I feel my life is infinitely enriched by watching TV and movies. (In UK, we have extremely high quality programming).

You wouldn't say "all books are bad" would you... Sadly people seem to take the worst TV (reality TV) and assume it's all like that.

Watch some good movies, comedies or documentaries. Heck watch "How it's made" for a few days.

I have lived in the UK and tv there is just as bad as anywhere else (I particularly remember gardening shows ad nauseum). If you think your life is infinitely enriched by tv, wait till you get out there (and garden for example).
As I said in another comment, these are just things that I have personally learned in the last 8 years. Disagree with them if you will. I do agree that TV quality is better in the UK (we get most of it in Ireland) compared to the states, but there is still plenty of rubbish that people waste their time with. If you just watch documentaries or educational programming, then that enriches your life and there would be nothing negative for me to say about it.
I think there's a difference between watching the tele without regard to content and using it to watch specific content.

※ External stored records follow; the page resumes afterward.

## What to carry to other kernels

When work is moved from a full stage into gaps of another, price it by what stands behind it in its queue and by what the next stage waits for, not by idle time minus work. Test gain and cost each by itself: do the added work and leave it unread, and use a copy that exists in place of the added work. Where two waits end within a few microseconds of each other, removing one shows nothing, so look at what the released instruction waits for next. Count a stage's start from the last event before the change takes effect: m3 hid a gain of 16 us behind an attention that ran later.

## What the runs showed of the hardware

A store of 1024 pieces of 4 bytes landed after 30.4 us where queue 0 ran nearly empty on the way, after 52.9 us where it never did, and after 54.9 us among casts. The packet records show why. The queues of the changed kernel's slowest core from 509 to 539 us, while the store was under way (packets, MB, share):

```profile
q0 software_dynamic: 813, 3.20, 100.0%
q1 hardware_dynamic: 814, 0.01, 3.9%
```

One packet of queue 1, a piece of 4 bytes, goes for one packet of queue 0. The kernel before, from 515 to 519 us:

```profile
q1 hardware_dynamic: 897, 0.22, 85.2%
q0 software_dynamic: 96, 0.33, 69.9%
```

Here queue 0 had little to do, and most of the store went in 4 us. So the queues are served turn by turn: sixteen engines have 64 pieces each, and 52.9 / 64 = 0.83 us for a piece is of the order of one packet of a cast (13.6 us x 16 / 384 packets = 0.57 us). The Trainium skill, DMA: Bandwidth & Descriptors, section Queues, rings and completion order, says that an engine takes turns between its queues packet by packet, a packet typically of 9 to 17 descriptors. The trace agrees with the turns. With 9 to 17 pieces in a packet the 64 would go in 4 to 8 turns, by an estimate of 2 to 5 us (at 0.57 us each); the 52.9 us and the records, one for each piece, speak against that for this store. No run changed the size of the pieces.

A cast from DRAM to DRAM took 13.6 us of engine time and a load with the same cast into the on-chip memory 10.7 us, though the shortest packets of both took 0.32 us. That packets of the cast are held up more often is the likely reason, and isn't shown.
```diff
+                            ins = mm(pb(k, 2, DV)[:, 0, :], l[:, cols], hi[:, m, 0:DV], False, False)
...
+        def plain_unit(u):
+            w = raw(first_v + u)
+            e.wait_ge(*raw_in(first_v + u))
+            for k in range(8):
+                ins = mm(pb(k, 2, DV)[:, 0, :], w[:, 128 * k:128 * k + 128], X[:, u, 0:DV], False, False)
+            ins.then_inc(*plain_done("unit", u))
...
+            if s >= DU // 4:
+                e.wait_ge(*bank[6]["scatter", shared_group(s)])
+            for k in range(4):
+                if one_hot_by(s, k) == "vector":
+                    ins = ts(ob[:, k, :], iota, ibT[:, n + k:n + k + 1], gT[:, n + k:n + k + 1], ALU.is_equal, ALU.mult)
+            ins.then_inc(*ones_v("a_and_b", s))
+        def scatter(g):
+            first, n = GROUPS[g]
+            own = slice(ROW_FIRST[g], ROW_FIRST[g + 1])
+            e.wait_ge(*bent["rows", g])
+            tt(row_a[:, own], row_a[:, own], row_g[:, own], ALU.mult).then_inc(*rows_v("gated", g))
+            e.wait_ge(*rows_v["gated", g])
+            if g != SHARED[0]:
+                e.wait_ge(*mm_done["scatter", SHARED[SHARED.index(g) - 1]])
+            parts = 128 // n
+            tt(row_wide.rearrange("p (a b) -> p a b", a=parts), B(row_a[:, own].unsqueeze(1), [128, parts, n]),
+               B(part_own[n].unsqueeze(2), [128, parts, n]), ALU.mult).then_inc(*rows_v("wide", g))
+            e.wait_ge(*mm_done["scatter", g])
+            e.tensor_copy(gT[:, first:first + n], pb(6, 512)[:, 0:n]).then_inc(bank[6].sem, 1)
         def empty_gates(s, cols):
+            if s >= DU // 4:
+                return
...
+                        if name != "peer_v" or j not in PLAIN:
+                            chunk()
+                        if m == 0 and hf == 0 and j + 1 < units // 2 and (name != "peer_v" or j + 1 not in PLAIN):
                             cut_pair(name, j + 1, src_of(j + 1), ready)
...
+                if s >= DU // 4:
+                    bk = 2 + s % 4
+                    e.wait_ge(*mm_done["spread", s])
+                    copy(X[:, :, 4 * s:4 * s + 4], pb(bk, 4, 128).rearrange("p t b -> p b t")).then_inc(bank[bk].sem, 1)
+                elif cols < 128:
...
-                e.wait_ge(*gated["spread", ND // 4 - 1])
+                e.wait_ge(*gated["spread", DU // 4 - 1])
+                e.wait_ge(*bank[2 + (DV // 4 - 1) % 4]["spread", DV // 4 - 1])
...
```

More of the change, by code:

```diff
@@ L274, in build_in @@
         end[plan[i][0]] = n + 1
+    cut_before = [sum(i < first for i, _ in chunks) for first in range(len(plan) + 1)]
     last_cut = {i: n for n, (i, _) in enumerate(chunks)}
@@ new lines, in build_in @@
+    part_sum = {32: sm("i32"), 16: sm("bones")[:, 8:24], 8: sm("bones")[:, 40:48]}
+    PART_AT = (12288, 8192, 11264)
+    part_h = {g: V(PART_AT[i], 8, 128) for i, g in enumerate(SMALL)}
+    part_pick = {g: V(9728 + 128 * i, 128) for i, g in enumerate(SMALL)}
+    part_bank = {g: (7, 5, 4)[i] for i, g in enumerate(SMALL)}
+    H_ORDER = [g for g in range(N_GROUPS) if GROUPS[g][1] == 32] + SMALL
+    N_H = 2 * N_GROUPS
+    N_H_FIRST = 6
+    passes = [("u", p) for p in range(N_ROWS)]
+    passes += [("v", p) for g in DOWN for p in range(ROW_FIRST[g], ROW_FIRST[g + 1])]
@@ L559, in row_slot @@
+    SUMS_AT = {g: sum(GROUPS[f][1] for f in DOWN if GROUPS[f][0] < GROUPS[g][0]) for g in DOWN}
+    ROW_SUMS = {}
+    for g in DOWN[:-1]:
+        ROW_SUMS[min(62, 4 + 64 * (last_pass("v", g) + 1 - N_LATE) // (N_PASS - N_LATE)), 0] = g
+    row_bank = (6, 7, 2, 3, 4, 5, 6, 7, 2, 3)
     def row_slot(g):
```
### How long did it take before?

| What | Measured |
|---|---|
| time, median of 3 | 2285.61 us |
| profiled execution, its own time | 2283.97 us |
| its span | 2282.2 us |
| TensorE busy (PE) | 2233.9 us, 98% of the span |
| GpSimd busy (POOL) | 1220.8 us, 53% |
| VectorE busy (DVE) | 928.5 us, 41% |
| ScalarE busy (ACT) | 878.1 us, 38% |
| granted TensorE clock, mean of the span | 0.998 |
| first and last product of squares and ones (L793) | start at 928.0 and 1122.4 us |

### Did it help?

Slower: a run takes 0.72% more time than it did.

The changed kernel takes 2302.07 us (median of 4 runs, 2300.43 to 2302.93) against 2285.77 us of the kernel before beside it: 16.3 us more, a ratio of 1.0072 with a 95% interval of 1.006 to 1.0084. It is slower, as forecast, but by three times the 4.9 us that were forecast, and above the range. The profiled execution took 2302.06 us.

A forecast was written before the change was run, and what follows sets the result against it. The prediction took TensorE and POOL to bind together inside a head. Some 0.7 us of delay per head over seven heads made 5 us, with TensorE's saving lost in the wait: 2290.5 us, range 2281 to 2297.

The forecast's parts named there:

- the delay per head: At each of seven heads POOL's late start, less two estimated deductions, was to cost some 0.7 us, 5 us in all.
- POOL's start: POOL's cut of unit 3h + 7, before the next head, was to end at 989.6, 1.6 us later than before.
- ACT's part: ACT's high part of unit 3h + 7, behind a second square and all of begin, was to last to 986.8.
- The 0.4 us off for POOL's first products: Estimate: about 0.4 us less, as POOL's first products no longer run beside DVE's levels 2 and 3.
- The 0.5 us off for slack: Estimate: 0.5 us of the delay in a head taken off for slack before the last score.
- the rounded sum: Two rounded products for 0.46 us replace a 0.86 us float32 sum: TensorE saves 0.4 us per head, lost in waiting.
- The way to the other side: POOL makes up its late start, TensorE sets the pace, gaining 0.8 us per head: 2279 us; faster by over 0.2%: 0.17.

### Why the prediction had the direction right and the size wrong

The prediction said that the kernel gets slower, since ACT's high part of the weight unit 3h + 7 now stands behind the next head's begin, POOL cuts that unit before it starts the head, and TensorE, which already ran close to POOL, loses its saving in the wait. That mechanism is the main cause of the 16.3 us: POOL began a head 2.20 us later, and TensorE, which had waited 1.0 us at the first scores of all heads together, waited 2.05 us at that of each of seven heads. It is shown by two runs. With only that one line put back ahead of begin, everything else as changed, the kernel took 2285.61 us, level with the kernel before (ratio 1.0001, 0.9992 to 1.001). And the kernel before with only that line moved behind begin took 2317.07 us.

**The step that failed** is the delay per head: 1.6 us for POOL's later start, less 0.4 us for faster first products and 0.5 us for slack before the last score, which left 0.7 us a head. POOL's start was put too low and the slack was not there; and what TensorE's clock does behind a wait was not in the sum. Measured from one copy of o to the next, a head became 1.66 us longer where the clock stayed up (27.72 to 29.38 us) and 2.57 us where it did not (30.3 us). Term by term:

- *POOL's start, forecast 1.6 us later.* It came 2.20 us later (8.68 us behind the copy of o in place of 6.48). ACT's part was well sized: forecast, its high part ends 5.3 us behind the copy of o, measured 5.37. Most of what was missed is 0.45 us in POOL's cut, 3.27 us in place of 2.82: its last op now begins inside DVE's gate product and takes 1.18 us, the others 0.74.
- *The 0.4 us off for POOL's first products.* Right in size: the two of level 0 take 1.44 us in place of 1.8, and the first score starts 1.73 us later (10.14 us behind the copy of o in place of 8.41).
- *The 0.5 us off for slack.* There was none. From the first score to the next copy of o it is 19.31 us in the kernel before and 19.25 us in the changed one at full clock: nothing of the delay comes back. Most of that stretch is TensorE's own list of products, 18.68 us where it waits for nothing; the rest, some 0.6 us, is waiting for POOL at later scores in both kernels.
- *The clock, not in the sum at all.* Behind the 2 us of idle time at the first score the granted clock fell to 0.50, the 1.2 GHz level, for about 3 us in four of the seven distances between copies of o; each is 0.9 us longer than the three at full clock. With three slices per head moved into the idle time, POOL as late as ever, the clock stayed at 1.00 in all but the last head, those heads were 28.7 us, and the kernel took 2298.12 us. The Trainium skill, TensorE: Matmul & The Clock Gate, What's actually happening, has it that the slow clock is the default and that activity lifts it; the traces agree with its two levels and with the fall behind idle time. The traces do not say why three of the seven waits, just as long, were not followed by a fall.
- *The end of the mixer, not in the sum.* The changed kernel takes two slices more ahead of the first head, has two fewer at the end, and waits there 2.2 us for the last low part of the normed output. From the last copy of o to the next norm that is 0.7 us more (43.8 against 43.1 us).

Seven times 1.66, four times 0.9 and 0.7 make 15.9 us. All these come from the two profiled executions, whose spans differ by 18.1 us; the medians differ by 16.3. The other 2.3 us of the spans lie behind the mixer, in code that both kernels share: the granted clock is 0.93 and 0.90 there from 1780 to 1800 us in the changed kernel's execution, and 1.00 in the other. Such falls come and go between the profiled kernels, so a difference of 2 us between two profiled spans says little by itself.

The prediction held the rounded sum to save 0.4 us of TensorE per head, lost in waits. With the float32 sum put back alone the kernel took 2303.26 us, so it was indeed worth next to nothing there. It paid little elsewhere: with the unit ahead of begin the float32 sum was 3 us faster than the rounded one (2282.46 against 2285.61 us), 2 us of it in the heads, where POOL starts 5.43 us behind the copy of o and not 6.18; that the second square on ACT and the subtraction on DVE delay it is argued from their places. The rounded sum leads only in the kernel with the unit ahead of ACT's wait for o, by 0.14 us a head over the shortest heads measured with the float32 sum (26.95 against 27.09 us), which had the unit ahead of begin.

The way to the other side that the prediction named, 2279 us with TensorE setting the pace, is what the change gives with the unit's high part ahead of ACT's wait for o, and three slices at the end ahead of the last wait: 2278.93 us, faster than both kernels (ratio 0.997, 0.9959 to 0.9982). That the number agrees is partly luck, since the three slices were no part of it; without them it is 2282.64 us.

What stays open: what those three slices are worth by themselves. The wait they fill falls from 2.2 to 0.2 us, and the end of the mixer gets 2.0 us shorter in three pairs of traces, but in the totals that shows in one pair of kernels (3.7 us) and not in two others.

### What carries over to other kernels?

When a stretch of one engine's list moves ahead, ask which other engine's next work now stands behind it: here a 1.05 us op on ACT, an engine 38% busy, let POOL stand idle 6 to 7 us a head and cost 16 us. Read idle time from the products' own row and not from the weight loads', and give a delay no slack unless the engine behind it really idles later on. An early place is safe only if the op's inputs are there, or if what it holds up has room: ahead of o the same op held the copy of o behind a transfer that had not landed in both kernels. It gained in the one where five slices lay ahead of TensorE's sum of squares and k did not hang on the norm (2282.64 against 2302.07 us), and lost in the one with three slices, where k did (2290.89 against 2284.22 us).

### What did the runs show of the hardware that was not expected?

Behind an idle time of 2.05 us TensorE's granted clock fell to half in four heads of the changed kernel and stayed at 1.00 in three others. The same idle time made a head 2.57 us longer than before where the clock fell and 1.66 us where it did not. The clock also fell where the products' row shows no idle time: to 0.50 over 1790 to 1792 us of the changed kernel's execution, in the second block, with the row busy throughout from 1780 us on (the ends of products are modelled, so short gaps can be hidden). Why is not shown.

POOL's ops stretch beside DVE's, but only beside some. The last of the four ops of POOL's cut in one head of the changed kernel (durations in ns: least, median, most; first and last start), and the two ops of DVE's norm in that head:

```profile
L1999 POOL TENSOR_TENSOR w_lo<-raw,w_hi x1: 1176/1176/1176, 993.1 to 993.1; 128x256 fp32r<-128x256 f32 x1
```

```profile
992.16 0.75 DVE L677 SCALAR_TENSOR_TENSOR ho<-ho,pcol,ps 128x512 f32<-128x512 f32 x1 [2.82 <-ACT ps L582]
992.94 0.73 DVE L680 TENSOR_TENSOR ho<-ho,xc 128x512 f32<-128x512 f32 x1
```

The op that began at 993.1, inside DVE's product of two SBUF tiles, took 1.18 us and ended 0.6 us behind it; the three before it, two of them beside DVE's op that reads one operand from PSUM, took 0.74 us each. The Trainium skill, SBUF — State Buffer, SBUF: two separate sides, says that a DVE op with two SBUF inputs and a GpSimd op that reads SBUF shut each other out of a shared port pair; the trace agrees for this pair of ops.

The "read more" crowd gets the reverse of this - much of what is in print is not worth the time it takes to consume it.

In general, value your time and use it accordingly. You're not getting it back if you decide it was wasted later.

why do i need to "enrich my life"? can't i be happy with how it is? who are you to tell other what's BEST for them?

how about you get a little older? how about staying in a place for a little longer, say 10 years and see how time makes a difference? your zero impact runaway life is a narrow experience - ever thought about that?

maybe you'll realize that all your travels, all your experiences don't make your life a jota more "valuable" or less valuable than the ones of any other being, whatever life they live.

your open mind - isn't.

First off, you're really defensive about some person's blog post. I mean, seriously. He's not working on your spleen.

Secondly, it's "lessons learned", not commandments. Just stuff he picked up whilst traveling, not universally-accepted, committee-approved advice for everyone on planet earth and those who aren't born yet.

Finally, what on earth does age have to do with conveying general observations? What would staying 10 years in Portofino tell me that I couldn't get from open exploration and friendly/social interaction in a few weeks? That they actually ship their sardines live from China and throw them into the Ligurian? Good to know, but I'm a traveler. Why do I need to know that?

"your open mind - isn't."

I don't think he conferred himself any type of honor or status about his travels that assumes he is open-minded, except to say "I had an open mind while traveling and learned some stuff. Hope you can appreciate it." He isn't bigoted against people who do or don't do anything from what I could read in that article. When he says "don't defer your happiness" he means just that: Appreciate what you've got while you're planning on attaining more if that's the goal."

i'm replying to his reply...did you read it?